MCMC Estimation

Sampler

BayesFlux.MCMCState — Type

abstract type MCMCState end

Every MCMC method must be implemented via a MCMCState which keeps track of all important information.

Mandatory Fields

samples::Matrix of dimension numtotalparameter×num_samples
nsampled the number of thus far sampled samples

Mandatory Functions

update!(sampler, θ, bnn, ∇θ) where θ is the current parameter vector and ∇θ(θ) is a function providing gradients. The function must return θ and num_samples so far sampled.
initialise!(sampler, θ, numsamples; continue_sampling) which initialises the sampler. If continue_sampling is true, then the final goal is to obtain numsamples samples and thus only the remaining ones still need to be sampled.
calculate_epochs(sampler, numbatches, numsamples; continue_sampling) which calculates the number of epochs that must be run through in order to obtain numsamples samples if numbatches batches are used. The number of epochs must be returned. If continue_sampling is true, then the goal is to obtain in total numsamples samples and thus we only need the number of epochs that still need to be run to obtain this total and NOT the number of epochs to sample numsamples new samples.

BayesFlux.mcmc — Function

mcmc(args...; kwargs...)

Sample from a BNN using MCMC

Arguments

bnn: a Bayesian Neural Network
batchsize: batchsize
numsamples: number of samples to take
sampler: sampler to use

Keyword Arguments

shuffle::Bool=true: should data be shuffled after each epoch such that batches are different in each epoch?
partial::Bool=true: are partial batches allowed? If true, some batches might be smaller than batchsize
showprogress::Bool=true: should a progress bar be shown?
continue_sampling::Bool=false: If true and numsamples is larger than sampler.nsampled then additional samples will be taken
θstart::AbstractVector{T}=vcat(bnn.init()...): starting parameter vector

BayesFlux.SGLD — Type

Stochastic Gradient Langevin Dynamics as proposed in Welling, M., & Teh, Y. W. (n.d.).

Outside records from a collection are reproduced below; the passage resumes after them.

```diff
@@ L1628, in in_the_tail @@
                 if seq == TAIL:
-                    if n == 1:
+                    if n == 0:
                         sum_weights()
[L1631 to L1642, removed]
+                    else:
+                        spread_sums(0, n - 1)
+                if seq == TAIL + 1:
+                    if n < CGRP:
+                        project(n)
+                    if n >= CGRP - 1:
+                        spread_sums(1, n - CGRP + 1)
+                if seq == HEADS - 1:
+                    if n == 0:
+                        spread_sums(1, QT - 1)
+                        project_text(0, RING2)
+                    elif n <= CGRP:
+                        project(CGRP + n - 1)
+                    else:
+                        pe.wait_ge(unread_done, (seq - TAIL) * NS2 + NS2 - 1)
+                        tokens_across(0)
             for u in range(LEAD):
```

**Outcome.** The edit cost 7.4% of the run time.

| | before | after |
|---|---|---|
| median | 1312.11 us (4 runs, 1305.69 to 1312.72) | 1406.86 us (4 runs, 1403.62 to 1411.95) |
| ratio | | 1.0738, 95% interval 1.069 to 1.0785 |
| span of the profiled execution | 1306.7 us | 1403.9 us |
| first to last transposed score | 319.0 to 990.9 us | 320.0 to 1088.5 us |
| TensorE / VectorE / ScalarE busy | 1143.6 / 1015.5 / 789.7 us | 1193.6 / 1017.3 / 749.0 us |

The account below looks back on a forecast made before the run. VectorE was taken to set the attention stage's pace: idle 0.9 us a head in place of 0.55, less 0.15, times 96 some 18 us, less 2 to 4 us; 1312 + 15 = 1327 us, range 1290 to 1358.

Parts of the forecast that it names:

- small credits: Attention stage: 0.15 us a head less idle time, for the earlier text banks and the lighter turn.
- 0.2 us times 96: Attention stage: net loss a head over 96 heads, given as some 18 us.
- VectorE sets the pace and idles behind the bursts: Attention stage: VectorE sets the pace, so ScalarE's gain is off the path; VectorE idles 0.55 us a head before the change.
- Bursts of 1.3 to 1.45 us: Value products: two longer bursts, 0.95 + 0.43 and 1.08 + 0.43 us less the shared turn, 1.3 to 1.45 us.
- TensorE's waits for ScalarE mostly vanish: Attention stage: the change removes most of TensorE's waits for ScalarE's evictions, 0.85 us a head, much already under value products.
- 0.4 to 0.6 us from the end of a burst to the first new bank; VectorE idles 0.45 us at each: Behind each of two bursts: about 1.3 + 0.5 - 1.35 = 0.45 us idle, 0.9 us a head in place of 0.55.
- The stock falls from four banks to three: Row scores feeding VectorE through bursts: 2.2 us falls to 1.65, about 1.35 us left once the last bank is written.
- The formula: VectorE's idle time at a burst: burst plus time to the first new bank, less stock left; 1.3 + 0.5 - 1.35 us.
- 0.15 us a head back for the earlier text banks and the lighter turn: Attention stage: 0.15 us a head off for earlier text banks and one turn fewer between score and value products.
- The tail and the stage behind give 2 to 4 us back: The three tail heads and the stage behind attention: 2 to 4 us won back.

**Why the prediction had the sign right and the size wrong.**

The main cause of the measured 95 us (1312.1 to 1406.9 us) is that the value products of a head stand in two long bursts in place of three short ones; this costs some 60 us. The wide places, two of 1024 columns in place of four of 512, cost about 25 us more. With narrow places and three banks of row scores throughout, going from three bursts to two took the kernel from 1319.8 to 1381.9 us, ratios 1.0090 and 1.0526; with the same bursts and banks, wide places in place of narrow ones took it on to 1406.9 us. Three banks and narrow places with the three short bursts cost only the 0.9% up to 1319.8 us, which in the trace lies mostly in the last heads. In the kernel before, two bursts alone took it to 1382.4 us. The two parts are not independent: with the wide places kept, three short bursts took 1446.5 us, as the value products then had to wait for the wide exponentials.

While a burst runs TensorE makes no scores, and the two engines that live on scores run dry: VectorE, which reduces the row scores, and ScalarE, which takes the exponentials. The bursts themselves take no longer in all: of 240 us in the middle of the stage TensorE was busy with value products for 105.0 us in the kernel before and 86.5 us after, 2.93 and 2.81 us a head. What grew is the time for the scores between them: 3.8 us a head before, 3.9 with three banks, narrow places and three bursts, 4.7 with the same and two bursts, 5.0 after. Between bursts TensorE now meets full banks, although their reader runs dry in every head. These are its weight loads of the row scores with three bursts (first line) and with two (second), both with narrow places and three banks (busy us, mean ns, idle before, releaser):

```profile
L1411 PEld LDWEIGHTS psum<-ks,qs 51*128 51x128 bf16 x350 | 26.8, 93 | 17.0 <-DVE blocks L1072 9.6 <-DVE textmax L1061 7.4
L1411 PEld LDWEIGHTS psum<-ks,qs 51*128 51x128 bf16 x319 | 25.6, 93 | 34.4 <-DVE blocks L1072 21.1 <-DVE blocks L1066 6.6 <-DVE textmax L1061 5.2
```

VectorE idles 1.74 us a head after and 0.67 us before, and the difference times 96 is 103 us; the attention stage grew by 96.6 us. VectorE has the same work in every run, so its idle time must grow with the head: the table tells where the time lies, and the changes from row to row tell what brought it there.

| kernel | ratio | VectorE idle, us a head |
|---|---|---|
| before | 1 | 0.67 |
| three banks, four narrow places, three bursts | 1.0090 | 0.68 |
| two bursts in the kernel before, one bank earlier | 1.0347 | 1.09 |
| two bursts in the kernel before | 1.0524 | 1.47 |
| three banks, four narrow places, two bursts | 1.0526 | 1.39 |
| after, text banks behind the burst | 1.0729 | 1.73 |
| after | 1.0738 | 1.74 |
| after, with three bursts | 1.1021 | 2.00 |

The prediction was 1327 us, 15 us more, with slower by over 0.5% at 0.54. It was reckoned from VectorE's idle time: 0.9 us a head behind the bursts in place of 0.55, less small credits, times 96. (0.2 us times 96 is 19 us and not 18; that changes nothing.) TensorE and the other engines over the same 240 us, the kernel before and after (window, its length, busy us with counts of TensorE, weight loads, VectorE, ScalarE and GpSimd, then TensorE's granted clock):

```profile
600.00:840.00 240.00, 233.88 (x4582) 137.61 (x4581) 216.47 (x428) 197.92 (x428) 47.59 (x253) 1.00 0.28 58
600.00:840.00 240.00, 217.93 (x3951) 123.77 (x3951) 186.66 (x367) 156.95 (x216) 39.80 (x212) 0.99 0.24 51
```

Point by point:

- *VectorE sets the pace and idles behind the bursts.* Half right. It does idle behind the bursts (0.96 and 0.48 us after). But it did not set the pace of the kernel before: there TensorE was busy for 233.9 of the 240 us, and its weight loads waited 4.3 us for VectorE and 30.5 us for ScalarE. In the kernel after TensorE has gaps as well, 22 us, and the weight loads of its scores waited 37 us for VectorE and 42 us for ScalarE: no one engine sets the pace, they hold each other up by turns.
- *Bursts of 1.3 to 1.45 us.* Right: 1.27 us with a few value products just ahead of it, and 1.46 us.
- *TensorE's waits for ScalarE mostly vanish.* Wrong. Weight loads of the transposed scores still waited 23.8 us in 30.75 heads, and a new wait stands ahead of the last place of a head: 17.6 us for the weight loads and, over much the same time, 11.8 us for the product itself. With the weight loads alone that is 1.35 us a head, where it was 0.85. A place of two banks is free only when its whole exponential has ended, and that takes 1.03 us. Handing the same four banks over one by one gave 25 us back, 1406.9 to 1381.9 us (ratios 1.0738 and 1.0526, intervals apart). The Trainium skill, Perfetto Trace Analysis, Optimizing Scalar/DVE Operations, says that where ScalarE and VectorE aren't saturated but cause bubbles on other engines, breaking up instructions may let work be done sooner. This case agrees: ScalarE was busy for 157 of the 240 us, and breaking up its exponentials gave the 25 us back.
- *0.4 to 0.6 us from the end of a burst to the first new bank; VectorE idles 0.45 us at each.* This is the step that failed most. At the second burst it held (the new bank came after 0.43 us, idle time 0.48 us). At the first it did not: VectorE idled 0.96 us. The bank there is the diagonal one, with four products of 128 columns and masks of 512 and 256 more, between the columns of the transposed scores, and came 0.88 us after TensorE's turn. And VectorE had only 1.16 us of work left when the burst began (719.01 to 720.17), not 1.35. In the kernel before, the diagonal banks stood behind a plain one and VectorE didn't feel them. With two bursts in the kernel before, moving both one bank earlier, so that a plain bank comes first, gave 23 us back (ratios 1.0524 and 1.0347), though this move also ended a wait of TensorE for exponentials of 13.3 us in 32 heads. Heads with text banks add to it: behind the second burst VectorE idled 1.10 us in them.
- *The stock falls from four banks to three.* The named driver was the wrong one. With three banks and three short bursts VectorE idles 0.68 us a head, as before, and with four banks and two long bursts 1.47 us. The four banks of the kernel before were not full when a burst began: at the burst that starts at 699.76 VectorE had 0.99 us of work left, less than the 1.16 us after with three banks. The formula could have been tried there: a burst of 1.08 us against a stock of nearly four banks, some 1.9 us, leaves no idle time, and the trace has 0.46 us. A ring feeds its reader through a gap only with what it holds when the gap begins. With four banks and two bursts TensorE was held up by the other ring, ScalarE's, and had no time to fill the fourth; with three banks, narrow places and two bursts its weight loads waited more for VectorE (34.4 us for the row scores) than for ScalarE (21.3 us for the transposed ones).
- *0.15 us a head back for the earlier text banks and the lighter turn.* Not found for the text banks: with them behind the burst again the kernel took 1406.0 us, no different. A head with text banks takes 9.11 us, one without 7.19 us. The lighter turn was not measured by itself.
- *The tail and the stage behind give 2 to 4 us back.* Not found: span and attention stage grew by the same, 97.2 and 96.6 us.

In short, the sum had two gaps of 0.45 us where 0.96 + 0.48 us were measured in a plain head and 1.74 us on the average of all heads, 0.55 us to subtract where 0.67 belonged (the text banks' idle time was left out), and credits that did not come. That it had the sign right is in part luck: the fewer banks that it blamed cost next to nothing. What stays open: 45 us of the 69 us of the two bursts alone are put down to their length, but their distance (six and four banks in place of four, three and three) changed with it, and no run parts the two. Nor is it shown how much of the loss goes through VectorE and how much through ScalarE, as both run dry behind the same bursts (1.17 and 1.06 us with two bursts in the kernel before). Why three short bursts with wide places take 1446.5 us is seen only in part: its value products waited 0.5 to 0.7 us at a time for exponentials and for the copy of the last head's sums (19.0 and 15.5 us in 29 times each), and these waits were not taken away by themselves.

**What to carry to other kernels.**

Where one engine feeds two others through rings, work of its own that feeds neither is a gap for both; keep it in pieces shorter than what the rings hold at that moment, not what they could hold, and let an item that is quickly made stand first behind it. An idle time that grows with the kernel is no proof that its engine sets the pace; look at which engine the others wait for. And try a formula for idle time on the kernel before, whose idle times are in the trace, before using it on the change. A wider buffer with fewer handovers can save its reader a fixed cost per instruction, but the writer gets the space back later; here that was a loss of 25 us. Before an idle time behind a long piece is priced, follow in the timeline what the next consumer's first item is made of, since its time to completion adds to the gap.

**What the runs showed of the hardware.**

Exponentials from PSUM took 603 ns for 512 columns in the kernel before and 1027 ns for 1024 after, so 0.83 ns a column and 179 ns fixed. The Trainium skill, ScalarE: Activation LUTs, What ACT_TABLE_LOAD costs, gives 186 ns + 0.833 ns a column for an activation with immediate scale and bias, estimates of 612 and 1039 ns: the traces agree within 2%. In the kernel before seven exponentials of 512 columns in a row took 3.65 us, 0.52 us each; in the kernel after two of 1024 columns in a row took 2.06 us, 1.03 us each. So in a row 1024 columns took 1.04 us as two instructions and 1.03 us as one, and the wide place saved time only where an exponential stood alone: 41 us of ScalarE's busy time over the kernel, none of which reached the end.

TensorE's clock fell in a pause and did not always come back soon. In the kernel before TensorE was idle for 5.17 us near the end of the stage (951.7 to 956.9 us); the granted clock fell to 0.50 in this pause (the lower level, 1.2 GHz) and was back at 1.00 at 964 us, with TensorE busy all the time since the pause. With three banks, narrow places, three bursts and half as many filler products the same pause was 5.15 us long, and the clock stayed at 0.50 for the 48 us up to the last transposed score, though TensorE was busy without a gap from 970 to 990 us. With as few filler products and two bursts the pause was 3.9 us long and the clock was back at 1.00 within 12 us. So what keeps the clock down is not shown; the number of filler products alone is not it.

Bayesian Learning via Stochastic Gradient Langevin Dynamics. 8.

Fields

θ::AbstractVector: Current sample
samples::Matrix: Matrix of samples. Not all columns will be actual samples if sampling was stopped early. See nsampled for the actual number of samples taken.
nsampled::Int: Number of samples taken
min_stepsize::T: Stop decreasing the stepsize when it is below this value.
didinform::Bool: Flag keeping track of whether we informed user that min_stepsize was reached.
stepsize_a::T: See stepsize
stepsize_b::T: See stepsize
stepsize_γ::T: See stepsize
maxnorm::T: Maximimum gradient norm. Gradients are being clipped if norm exceeds this value

BayesFlux.SGNHTS — Type

Stochastic Gradient Nose-Hoover Thermostat as proposed in

Proposed in Leimkuhler, B., & Shang, X. (2016). Adaptive thermostats for noisy gradient systems. SIAM Journal on Scientific Computing, 38(2), A712-A736.

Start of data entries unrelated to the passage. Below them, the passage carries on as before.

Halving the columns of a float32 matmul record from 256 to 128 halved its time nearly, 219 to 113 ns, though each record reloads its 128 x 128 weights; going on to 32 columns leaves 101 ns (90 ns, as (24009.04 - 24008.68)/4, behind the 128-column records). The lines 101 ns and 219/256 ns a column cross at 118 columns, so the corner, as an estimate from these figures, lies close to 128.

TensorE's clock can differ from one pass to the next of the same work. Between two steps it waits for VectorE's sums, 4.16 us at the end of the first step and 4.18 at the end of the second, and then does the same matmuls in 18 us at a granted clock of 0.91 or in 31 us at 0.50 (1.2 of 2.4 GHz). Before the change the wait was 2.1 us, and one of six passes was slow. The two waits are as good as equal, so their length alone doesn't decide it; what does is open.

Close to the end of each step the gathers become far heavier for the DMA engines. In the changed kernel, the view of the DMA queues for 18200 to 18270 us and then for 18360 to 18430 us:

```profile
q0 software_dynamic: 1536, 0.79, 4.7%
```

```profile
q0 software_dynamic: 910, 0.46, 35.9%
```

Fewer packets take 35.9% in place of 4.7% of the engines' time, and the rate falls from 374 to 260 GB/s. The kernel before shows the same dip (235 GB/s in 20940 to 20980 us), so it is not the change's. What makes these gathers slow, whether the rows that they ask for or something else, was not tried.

This is similar to SGNHT as proposed in Ding, N., Fang, Y., Babbush, R., Chen, C., Skeel, R. D., & Neven, H. (2014). Bayesian sampling using stochastic gradient thermostats. Advances in neural information processing systems, 27.

Fields

samples::Matrix: Containing the samples
nsampled::Int: Number of samples taken so far. Can be smaller than size(samples, 2) if sampling was interrupted.
p::AbstractVector: Momentum
xi::Number: Thermostat
l::Number: Stepsize; This often is in the 0.001-0.1 range.
σA::Number: Diffusion factor; If the stepsize is small, this should be larger than 1.
μ::Number: Free parameter in thermostat. Defaults to 1.
t::Int: Current step count
kinetic::Vector: Keeps track of the kinetic energy. Goal of SGNHT is to have the average close to one

BayesFlux.SGNHT — Type

Stochastic Gradient Nose-Hoover Thermostat as proposed in

Ding, N., Fang, Y., Babbush, R., Chen, C., Skeel, R. D., & Neven, H. (2014). Bayesian sampling using stochastic gradient thermostats. Advances in neural information processing systems, 27.

Fields

samples::Matrix: Containing the samples
nsampled::Int: Number of samples taken so far. Can be smaller than size(samples, 2) if sampling was interrupted.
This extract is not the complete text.